[Items listed in a dataset]
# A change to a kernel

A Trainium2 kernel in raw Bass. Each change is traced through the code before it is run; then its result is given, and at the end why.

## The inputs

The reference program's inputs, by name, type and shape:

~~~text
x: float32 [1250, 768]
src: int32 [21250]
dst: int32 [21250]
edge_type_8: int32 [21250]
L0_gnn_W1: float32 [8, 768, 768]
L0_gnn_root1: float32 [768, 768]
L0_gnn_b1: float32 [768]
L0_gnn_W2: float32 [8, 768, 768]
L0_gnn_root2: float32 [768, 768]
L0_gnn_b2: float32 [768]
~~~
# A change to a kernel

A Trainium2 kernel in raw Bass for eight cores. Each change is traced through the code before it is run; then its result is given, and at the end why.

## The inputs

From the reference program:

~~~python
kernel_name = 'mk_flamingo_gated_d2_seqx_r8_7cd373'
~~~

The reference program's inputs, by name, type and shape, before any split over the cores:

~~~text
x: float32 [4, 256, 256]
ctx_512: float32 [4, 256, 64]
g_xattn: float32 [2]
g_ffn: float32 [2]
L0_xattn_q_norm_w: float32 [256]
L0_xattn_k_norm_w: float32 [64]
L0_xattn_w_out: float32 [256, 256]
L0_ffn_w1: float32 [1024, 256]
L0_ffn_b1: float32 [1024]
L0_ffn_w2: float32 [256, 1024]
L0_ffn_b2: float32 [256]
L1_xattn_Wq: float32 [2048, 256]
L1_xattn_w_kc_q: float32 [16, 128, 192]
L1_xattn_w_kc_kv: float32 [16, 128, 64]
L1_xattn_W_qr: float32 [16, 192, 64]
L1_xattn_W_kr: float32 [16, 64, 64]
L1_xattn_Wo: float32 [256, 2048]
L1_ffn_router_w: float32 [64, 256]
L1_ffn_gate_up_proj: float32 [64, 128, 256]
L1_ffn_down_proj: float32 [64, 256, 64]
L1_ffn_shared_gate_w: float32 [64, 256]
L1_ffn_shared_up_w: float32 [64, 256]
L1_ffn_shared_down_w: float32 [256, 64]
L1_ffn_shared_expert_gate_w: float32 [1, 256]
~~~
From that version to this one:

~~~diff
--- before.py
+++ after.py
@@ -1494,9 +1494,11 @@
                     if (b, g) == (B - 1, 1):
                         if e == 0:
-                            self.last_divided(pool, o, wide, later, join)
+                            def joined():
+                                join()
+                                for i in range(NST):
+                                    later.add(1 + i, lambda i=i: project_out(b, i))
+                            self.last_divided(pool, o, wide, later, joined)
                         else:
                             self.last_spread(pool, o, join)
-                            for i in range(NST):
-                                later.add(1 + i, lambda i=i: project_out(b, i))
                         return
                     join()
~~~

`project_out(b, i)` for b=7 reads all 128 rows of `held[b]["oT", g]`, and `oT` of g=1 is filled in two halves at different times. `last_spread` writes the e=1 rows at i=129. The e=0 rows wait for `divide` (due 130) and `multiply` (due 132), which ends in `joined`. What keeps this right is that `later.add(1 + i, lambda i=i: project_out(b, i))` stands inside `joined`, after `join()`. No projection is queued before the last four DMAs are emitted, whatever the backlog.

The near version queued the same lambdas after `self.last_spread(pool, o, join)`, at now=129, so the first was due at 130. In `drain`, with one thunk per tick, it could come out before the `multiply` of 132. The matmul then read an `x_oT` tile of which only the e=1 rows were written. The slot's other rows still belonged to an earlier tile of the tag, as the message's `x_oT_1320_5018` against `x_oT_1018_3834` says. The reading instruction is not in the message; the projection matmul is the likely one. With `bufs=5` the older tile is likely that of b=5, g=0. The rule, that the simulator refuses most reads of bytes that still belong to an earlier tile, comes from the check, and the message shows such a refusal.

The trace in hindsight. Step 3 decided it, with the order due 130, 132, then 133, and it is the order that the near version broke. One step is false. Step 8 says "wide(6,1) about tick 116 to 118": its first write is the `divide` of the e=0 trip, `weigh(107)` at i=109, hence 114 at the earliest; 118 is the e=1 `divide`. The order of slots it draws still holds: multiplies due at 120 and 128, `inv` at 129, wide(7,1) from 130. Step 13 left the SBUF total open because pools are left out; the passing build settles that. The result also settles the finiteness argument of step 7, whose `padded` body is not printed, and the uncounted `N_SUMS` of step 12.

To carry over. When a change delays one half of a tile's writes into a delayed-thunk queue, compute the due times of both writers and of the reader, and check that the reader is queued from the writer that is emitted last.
--
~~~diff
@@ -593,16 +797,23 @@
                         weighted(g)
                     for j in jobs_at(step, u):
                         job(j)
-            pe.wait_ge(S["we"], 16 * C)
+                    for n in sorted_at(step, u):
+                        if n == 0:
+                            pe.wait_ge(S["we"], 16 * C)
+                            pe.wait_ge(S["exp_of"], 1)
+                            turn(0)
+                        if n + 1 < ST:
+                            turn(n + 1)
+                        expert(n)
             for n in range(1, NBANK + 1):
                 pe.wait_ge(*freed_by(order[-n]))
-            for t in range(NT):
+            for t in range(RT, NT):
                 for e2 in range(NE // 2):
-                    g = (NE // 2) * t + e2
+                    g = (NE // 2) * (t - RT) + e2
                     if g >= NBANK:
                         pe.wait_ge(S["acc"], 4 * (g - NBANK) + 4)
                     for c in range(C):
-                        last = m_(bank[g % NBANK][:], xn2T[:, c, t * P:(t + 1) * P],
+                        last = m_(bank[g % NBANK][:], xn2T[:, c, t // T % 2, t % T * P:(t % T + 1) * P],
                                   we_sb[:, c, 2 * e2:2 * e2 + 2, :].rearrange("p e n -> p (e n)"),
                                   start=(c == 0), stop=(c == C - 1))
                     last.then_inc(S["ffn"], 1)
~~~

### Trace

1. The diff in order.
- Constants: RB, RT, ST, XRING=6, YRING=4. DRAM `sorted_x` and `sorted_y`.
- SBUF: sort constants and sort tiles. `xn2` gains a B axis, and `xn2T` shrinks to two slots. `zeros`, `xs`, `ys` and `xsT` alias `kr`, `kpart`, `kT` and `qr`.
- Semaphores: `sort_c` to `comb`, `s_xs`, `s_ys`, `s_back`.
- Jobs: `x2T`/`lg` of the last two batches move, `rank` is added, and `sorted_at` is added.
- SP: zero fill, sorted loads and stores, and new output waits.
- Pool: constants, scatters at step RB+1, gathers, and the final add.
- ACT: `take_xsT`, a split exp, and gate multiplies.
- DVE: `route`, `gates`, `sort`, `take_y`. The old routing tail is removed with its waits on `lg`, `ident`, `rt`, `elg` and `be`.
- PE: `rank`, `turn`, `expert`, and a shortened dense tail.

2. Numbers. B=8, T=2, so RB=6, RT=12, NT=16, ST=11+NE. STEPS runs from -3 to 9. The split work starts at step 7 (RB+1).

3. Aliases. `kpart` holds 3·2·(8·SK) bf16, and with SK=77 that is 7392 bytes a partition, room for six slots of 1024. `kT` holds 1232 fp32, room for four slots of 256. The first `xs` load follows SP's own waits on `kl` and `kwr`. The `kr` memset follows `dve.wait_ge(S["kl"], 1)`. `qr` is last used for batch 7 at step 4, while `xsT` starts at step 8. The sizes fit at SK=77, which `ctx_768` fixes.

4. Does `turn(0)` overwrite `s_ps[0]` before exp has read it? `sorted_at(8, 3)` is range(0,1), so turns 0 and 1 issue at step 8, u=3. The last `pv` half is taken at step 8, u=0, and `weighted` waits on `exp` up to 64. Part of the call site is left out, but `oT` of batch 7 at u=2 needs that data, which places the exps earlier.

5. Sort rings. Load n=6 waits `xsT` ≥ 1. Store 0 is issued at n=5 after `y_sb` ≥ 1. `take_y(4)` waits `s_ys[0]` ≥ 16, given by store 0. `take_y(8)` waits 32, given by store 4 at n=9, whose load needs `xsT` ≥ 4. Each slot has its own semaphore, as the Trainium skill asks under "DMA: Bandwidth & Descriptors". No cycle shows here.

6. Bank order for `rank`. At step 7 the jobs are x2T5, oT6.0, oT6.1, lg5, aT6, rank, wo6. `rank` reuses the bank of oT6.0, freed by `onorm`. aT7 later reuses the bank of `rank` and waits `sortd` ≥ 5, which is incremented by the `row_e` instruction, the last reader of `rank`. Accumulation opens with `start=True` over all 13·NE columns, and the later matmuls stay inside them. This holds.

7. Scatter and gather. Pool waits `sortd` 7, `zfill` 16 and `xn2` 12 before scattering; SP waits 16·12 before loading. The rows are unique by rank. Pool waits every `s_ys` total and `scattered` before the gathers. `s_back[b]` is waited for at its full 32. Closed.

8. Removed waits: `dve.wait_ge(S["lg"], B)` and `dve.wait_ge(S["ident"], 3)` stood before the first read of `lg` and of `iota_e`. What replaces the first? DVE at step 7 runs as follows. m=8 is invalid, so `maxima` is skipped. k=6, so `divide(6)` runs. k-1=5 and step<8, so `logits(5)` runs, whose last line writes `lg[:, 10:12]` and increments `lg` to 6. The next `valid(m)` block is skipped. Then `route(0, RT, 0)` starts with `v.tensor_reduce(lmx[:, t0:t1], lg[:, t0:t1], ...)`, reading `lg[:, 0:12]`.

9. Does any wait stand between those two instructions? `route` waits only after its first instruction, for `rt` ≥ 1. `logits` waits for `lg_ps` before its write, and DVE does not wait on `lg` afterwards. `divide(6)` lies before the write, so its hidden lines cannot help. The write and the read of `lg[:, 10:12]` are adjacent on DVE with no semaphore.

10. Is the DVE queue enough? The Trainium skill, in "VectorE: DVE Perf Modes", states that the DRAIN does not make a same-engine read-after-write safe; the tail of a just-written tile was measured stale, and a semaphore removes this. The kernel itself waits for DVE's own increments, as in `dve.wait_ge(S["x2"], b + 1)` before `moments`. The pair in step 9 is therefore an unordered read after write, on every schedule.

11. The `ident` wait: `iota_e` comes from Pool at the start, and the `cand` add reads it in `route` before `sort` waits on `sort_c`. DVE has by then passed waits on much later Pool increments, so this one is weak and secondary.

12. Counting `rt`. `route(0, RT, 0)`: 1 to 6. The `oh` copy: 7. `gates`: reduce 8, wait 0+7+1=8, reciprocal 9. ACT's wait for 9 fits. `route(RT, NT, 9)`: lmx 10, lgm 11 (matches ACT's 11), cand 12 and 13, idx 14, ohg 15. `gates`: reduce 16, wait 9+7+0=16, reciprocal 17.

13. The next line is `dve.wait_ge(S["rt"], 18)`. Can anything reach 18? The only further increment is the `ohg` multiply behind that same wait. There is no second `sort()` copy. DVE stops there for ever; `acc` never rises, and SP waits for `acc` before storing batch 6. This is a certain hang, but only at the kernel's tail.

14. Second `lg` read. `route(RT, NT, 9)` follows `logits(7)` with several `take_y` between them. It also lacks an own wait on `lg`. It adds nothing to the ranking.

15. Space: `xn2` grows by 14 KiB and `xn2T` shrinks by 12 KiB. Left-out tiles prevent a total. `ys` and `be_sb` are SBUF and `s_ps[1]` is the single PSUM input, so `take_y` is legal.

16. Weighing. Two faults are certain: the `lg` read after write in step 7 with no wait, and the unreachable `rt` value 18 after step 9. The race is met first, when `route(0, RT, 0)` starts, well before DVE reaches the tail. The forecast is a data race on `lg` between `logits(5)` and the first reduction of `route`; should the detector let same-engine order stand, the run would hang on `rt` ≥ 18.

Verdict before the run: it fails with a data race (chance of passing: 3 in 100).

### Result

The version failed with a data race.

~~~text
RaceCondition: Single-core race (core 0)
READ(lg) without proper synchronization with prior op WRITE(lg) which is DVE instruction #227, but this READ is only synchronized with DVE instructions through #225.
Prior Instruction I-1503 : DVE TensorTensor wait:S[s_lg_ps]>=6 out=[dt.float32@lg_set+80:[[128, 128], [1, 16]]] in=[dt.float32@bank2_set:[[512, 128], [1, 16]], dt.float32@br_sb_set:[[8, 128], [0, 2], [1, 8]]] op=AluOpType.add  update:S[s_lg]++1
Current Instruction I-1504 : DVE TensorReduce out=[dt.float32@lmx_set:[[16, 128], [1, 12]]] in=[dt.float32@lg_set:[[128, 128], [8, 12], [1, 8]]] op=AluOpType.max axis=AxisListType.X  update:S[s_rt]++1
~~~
==
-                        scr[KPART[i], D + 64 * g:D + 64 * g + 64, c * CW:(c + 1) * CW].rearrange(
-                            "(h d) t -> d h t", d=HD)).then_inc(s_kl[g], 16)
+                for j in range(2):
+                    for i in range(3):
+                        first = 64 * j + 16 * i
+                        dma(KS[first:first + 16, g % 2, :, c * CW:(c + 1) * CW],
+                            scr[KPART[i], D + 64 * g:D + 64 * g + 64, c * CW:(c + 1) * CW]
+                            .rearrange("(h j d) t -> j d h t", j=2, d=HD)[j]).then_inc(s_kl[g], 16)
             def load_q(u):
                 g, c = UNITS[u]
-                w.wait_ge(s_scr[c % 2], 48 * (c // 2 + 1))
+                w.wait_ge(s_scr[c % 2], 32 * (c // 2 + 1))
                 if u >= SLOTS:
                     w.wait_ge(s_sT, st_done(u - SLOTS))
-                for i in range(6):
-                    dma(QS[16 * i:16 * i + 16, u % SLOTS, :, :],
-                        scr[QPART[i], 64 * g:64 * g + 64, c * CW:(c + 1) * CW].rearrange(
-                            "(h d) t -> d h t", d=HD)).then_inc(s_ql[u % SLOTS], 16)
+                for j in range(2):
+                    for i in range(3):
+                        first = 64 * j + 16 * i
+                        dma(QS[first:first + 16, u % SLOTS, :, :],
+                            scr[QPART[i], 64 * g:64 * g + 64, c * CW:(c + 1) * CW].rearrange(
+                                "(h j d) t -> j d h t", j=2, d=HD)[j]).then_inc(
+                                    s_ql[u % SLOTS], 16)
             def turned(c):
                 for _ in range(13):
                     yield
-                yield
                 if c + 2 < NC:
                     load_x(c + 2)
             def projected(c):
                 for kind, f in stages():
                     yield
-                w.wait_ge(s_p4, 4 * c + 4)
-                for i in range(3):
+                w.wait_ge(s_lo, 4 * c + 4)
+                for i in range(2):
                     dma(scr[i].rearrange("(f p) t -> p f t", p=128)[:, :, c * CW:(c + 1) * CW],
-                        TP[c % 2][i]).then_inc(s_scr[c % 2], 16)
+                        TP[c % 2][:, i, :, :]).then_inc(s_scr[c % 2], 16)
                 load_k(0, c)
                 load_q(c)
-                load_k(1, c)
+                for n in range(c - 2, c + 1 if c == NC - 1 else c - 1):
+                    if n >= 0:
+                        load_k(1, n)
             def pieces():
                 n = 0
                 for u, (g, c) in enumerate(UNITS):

What you have to do ▸
From the line that has "and gate multiplies." through the line that has "3·2·(8·SK) bf16, and", copy every line exactly as it appears above, and leave out all others.

Problem solution ▸
- ACT: `take_xsT`, a split exp, and gate multiplies.
- DVE: `route`, `gates`, `sort`, `take_y`. The old routing tail is removed with its waits on `lg`, `ident`, `rt`, `elg` and `be`.
- PE: `rank`, `turn`, `expert`, and a shortened dense tail.

2. Numbers. B=8, T=2, so RB=6, RT=12, NT=16, ST=11+NE. STEPS runs from -3 to 9. The split work starts at step 7 (RB+1).

3. Aliases. `kpart` holds 3·2·(8·SK) bf16, and with SK=77 that is 7392 bytes a partition, room for six slots of 1024. `kT` holds 1232 fp32, room for four slots of 256. The first `xs` load follows SP's own waits on `kl` and `kwr`. The `kr` memset follows `dve.wait_ge(S["kl"], 1)`. `qr` is last used for batch 7 at step 4, while `xsT` starts at step 8. The sizes fit at SK=77, which `ctx_768` fixes.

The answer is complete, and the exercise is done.